Costco continues to deliver strong, consistent results. In its most recent quarter, the company reported $62 billion in revenue, an 8% increase year over year, driven by its 80 million paid household members. Net income rose 13% to $1.9 billion, and comparable sales (excluding the effects of gas prices and currency fluctuations) climbed 8%. E-commerce was particularly strong, growing 15.7%.
While Costco doesn't provide formal financial guidance, CEO Ron Vachris expressed confidence heading into the final quarter of fiscal 2025, saying, "While the impacts of tariffs and the outlook for the economy in general remain unknown, we are confident in the ability of our operators and merchants to rise to the challenges and continue to offer great service and find consistent values for our members."
Vachris' confidence is supported by the company's membership renewal rates of 92.7% in the U.S. and Canada and 90.2% globally.
Target's latest quarter, by contrast, was more uneven. Revenue declined 2.8% to $23.8 billion, with comparable store sales down 5.7%. However, digital was a bright spot, with online sales up 4.7% thanks to a 36% increase in same-day delivery. Excluding a one-time legal settlement, adjusted earnings per share (EPS) came in at $1.30, down sharply from $2.03 the year prior.
CEO Brian Cornell acknowledged the challenges: "I want to be clear that we're not satisfied with this performance, and we're moving with urgency to navigate through this period of volatility."
Looking ahead, Target management expects adjusted EPS of $7 to $9 for 2025, compared to $8.86 in 2024 -- signaling continued uncertainty in the months ahead.
All told, Costco's consistent top- and bottom-line growth, strong digital momentum, and unmatched member loyalty give it a clear advantage in this category.

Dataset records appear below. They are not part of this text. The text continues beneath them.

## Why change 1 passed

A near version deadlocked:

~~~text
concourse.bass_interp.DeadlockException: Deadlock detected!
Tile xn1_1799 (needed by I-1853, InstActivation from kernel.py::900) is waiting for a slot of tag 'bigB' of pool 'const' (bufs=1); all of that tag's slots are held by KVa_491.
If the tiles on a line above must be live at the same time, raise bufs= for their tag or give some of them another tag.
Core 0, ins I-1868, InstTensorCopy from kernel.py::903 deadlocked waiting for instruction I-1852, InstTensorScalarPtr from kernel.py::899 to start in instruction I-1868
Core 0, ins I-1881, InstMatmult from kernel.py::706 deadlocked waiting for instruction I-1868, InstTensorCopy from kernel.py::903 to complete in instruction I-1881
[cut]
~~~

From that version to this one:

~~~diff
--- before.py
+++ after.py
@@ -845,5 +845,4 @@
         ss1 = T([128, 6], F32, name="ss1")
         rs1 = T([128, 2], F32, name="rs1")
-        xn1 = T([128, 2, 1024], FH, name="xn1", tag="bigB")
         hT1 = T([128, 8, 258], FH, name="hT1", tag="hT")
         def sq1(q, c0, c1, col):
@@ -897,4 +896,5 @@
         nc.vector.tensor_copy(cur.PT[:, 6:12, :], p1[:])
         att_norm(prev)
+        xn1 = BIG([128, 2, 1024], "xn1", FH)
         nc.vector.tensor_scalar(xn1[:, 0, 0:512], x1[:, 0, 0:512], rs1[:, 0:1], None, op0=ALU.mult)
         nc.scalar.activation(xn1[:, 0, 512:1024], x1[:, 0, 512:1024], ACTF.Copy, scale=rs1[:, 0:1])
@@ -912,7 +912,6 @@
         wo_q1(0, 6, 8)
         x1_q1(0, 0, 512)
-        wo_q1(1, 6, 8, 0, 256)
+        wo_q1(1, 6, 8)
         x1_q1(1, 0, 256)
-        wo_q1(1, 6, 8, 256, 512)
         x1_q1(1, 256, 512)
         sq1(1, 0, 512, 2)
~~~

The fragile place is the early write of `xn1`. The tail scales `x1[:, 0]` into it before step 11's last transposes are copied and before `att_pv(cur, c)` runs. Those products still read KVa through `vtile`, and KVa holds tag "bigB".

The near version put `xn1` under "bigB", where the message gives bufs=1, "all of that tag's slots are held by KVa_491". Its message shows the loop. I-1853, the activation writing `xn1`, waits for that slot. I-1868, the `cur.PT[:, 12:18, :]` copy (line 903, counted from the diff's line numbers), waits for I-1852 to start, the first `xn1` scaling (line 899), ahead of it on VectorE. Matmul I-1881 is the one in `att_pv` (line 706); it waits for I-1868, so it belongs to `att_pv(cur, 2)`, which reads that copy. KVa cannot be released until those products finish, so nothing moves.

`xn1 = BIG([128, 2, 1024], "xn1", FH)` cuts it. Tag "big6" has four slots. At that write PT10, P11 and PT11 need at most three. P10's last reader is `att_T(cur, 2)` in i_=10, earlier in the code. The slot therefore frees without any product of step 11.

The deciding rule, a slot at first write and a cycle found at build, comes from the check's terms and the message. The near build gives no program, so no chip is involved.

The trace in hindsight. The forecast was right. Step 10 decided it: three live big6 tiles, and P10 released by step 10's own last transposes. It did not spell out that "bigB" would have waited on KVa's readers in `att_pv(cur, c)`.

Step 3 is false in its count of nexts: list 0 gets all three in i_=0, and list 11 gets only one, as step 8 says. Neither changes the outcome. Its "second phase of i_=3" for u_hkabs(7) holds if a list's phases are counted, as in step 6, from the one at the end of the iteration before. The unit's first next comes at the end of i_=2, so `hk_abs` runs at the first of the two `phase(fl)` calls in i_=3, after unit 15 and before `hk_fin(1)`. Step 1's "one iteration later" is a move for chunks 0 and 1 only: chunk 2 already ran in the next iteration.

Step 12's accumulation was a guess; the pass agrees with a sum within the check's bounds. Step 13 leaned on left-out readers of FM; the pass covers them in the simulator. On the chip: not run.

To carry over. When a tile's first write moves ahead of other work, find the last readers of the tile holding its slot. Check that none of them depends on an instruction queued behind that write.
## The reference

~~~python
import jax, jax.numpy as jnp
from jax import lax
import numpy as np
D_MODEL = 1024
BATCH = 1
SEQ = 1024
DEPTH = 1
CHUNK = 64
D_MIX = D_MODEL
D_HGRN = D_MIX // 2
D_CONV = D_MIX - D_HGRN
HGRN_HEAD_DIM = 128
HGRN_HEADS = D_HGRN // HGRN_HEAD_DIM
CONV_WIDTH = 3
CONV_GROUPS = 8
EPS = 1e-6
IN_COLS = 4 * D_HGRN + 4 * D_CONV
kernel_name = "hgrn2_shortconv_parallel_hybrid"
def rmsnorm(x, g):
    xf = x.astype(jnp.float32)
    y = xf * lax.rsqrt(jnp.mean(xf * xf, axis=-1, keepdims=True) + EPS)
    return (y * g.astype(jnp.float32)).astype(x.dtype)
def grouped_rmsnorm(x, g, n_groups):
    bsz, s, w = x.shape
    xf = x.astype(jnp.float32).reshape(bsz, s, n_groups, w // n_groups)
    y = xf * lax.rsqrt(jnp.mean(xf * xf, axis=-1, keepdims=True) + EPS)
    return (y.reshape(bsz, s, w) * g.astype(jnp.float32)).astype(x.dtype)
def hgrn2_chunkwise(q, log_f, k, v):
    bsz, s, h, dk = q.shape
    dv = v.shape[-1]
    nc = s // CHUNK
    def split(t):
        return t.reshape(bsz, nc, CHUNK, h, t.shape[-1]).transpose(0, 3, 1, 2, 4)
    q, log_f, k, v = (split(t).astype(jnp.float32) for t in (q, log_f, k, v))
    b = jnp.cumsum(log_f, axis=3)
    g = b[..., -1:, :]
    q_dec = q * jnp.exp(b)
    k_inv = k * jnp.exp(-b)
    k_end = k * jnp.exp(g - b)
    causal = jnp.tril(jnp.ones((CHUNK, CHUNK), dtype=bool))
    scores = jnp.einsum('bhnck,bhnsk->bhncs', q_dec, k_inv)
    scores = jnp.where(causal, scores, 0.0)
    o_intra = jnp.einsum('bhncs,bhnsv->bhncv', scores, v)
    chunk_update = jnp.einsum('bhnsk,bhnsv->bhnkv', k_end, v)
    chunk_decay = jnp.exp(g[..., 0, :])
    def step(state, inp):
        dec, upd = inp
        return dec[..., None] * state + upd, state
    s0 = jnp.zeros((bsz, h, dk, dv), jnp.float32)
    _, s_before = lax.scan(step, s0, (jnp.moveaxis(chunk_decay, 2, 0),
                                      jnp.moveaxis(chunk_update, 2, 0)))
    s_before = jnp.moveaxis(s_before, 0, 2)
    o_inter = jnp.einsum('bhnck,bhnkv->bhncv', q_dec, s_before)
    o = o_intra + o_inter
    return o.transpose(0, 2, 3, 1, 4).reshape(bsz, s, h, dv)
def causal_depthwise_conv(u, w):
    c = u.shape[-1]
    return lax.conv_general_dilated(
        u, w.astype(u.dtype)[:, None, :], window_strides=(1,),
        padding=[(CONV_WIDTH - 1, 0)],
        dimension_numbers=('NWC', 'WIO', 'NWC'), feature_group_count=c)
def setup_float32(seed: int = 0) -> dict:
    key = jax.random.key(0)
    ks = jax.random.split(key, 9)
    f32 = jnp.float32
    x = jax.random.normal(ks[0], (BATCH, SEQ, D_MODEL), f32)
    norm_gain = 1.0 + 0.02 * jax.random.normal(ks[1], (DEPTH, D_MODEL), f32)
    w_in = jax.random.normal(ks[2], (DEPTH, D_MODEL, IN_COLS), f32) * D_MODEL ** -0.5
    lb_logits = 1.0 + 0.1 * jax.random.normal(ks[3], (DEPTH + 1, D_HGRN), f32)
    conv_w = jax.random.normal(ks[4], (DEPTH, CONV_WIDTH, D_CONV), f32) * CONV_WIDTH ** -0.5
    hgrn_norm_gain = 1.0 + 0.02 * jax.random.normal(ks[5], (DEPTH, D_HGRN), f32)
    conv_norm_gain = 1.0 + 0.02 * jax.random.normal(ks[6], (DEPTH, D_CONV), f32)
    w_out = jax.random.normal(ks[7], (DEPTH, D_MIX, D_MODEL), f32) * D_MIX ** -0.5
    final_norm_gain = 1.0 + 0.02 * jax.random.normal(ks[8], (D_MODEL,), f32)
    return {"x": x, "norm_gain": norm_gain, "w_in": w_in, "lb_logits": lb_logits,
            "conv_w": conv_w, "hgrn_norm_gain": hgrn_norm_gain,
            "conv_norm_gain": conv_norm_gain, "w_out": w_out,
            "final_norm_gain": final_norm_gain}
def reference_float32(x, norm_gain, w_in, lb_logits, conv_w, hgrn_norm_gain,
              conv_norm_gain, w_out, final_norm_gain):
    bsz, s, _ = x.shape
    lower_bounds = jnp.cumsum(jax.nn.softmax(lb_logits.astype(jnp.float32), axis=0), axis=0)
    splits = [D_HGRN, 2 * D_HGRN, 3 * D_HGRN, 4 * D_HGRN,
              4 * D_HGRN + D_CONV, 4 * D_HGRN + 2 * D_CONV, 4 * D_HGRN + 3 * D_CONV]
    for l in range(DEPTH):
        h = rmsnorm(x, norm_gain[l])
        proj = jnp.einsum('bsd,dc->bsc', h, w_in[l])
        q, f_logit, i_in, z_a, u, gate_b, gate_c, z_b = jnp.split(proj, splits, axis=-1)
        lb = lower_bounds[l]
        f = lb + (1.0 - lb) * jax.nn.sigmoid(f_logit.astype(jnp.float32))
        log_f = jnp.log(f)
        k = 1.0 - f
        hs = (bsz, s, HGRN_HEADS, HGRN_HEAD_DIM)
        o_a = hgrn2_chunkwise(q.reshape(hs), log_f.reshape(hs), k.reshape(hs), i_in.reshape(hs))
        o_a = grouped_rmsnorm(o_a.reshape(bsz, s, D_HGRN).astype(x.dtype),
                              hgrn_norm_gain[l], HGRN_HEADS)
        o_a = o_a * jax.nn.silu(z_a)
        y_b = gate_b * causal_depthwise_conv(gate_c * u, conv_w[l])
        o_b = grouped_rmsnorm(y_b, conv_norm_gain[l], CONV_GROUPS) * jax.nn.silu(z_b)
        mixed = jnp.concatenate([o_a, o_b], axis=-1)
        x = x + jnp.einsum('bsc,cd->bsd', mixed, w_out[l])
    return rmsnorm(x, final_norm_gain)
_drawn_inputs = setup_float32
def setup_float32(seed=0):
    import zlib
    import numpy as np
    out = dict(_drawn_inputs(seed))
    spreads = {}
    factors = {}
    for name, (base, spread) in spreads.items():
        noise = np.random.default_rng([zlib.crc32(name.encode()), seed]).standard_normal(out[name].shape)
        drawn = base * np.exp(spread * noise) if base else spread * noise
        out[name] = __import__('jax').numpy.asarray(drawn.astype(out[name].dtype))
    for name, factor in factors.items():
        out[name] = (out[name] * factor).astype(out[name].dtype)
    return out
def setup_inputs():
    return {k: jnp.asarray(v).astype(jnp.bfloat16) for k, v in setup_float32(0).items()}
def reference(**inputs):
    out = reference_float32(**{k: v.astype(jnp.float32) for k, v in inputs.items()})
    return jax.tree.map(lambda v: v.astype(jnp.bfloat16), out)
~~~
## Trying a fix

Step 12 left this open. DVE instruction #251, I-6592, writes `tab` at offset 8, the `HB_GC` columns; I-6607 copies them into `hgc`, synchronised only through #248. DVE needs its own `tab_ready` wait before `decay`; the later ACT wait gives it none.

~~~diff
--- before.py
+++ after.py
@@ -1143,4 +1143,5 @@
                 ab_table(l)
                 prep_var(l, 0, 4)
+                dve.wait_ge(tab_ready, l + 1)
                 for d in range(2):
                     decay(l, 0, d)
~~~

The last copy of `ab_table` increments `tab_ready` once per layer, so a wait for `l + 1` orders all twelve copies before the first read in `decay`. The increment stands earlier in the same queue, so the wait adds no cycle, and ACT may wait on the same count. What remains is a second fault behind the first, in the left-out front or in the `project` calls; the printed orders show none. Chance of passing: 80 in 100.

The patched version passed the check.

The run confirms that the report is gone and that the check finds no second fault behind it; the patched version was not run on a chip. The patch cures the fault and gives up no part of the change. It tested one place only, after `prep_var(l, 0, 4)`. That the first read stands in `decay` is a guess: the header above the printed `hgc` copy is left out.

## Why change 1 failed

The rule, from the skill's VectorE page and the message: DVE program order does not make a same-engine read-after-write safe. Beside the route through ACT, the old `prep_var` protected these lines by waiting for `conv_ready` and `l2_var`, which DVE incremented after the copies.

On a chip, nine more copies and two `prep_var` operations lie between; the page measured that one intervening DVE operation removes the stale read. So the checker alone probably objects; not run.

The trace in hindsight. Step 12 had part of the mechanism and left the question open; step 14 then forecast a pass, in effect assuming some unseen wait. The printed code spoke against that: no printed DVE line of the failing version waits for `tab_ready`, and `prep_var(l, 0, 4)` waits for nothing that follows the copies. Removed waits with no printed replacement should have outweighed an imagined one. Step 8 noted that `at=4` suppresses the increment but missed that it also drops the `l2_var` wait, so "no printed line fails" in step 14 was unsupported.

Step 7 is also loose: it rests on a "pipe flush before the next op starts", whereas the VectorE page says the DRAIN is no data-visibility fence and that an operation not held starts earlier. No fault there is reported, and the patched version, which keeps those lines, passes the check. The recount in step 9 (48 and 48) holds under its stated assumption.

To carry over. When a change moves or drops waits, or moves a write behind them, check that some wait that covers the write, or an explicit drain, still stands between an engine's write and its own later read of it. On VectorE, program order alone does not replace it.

Which stock is the better buy?
Both Target and Costco have their strengths. If its turnaround efforts succeed, Target offers a higher dividend yield, cheaper valuation, and upside potential. On the other hand, Costco continues to deliver impressive growth, fueled by its membership model and global footprint.
In a more uncertain economic environment, Costco's consistency and proven membership model make it the better buy for most long-term investors, especially considering that Costco has a stronger balance sheet with $9.1 billion in net cash versus Target's net debt of $12.6 billion.